Oman a franchi une nouvelle étape dans l'infrastructure minière Bitcoin gérée par l'État après qu'Enegix Global a déclaré avoir été sélectionné pour alimenter Omanhash.om, décrit comme le pool minier national Bitcoin du Sultanat.
TL;DR
- Omanhash.om se positionne comme le pool minier officiel pour les mineurs de crypto agréés à Oman.
- Enegix Global déclare qu'elle agira en tant que fournisseur de technologie et de liquidité aux côtés de son partenaire omanais Frontier Technologies.
- Cette décision indique un modèle plus souverain et autorisé pour l’infrastructure minière Bitcoin.
- La question clé est maintenant de savoir comment la participation obligatoire au pool affecte la transparence du taux de hachage local et la flexibilité des mineurs.
Oman se dirige vers un modèle minier national
Selon un communiqué de la société, Omanhash.om fonctionnera comme le seul pool minier officiel et obligatoire pour les sociétés minières de cryptomonnaie agréées à Oman, sous réserve du cadre réglementaire approuvé du pays. Le pool est géré par Frontier Technologies LLC, une société omanaise de blockchain et Web3, tandis qu'Enegix Global fournit l'infrastructure technique et de liquidité.
Cette formulation est importante. Il ne s’agit pas simplement d’un autre pool privé en compétition pour le taux de hachage. Il est conçu comme une couche d’infrastructure nationale pour les mineurs agréés, rapprochant Oman d’un modèle minier souverain où la surveillance réglementaire, la participation au pool et la politique d’infrastructure locale sont liées.
Pourquoi la structure obligatoire du pool est importante
Pour Bitcoin, les pools de minage sont l’endroit où les mineurs individuels combinent la puissance de hachage et partagent les récompenses de bloc. Le marché mondial est normalement compétitif et fluide, les mineurs étant capables de passer d'un pool à l'autre en fonction des frais, du mode de paiement, de la fiabilité et de l'idéologie. Un pool national obligatoire change cette équation pour les opérateurs agréés au sein d’une juridiction.
Pour Oman, l’avantage réside dans une supervision plus claire et une manière plus coordonnée de renforcer les capacités minières industrielles. Pour les mineurs, le compromis est une flexibilité réduite si l’octroi de licences nécessite effectivement la participation via un pool désigné. Cela place l’histoire à l’intersection du Bitcoin, de la politique énergétique et de la réglementation crypto plutôt que du simple déploiement de matériel minier.

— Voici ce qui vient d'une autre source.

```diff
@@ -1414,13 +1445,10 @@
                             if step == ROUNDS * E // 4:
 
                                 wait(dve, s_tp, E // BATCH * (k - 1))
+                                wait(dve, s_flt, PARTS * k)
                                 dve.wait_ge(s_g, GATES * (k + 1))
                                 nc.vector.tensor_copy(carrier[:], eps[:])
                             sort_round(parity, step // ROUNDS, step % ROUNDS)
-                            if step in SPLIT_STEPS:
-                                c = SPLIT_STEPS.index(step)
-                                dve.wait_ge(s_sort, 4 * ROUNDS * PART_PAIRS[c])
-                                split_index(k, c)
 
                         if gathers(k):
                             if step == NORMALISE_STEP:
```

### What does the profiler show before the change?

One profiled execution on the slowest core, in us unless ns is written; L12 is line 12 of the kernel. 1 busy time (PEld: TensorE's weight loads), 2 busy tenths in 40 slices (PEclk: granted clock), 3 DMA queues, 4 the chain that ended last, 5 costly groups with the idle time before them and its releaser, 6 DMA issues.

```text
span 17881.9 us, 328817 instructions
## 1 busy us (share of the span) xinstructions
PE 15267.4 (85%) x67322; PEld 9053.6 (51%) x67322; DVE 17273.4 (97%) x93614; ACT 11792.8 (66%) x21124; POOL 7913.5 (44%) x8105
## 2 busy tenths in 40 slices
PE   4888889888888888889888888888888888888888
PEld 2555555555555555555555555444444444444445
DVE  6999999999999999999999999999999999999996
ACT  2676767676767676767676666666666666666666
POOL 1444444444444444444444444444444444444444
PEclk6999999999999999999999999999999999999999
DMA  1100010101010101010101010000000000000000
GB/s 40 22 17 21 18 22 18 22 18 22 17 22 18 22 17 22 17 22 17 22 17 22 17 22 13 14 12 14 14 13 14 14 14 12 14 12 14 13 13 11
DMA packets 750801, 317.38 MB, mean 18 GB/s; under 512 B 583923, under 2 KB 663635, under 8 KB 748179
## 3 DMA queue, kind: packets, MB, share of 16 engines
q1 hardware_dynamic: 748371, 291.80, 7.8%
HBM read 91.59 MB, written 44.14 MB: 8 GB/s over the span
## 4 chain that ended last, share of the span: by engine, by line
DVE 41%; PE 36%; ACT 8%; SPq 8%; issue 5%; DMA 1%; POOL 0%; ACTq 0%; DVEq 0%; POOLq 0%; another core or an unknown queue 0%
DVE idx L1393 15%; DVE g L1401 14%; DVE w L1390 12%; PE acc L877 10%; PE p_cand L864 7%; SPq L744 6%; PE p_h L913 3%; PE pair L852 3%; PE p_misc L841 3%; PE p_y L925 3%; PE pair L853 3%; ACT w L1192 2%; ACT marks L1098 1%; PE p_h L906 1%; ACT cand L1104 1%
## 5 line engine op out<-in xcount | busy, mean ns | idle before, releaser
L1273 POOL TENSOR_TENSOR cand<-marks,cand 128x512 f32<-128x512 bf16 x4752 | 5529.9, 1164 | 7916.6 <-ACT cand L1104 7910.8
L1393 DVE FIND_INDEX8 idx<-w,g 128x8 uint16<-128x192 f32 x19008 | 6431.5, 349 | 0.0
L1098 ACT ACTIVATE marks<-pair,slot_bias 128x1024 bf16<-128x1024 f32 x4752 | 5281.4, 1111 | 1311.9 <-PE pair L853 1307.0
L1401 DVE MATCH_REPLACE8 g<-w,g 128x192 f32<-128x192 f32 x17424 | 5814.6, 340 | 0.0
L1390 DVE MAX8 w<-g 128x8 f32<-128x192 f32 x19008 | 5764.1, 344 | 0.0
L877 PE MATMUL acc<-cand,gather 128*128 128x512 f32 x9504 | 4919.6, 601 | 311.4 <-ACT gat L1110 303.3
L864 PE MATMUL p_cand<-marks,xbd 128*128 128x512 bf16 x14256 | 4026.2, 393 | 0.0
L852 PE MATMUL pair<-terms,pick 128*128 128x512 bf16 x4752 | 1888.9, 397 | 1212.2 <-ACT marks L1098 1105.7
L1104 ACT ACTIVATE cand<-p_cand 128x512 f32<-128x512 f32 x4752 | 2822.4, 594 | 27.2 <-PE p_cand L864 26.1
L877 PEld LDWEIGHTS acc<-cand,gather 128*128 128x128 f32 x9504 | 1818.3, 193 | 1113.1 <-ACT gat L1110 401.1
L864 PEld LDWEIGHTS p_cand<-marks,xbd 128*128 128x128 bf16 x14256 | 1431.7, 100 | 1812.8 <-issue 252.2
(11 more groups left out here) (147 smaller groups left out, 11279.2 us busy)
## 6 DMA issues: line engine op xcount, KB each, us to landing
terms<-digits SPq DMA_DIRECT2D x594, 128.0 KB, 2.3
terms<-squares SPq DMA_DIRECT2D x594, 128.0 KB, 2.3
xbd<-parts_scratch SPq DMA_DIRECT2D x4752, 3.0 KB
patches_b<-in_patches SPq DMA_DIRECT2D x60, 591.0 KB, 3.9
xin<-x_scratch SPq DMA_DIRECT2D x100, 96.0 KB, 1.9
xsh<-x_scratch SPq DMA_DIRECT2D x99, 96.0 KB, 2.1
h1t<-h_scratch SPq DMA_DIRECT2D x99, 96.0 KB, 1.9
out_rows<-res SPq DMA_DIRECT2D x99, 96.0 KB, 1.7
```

L’intérêt de l’État pour l’exploitation minière de Bitcoin ne cesse de croître
Enegix a également décrit le mandat d'Oman comme son deuxième projet de pool minier souverain après le Kazakhstan, suggérant que les gouvernements commencent à traiter l'exploitation minière de Bitcoin moins comme une activité purement privée que comme une infrastructure stratégique réglementée. Cela ne signifie pas que toutes les initiatives minières soutenues par l’État réussiront, mais cela montre à quel point le secteur est en train de mûrir.
Dans les premières années, les mineurs recherchaient largement une électricité bon marché et des règles locales permissives. Le modèle le plus récent est plus formel : licences, entités nationales, partenariats énergétiques, planification des centres de données et surveillance au niveau du pool. Pour les investisseurs qui surveillent le marché de la cryptographie, cela peut affecter l’évolution du taux de hachage et la manière dont les juridictions minières se disputent les capitaux.
Le point clé à surveiller
La question immédiate est de savoir comment Oman définit le cadre réglementaire approuvé autour des sociétés minières agréées. Si le pays parvient à combiner une énergie à faible coût, une politique claire et une infrastructure de colonisation fiable, Omanhash pourrait devenir un site minier régional important. Si les règles sont trop restrictives, certains mineurs peuvent préférer des juridictions plus flexibles.
Quoi qu’il en soit, cette annonce est un autre signe que le minage de Bitcoin n’est plus seulement une course aux machines et aux contrats d’électricité. Cela devient de plus en plus une course politique, les gouvernements décidant du degré de contrôle qu'ils souhaitent sur l'infrastructure derrière le plus grand actif numérique du monde.
Cet article a été rédigé par le News Desk et édité par Samuel Rae.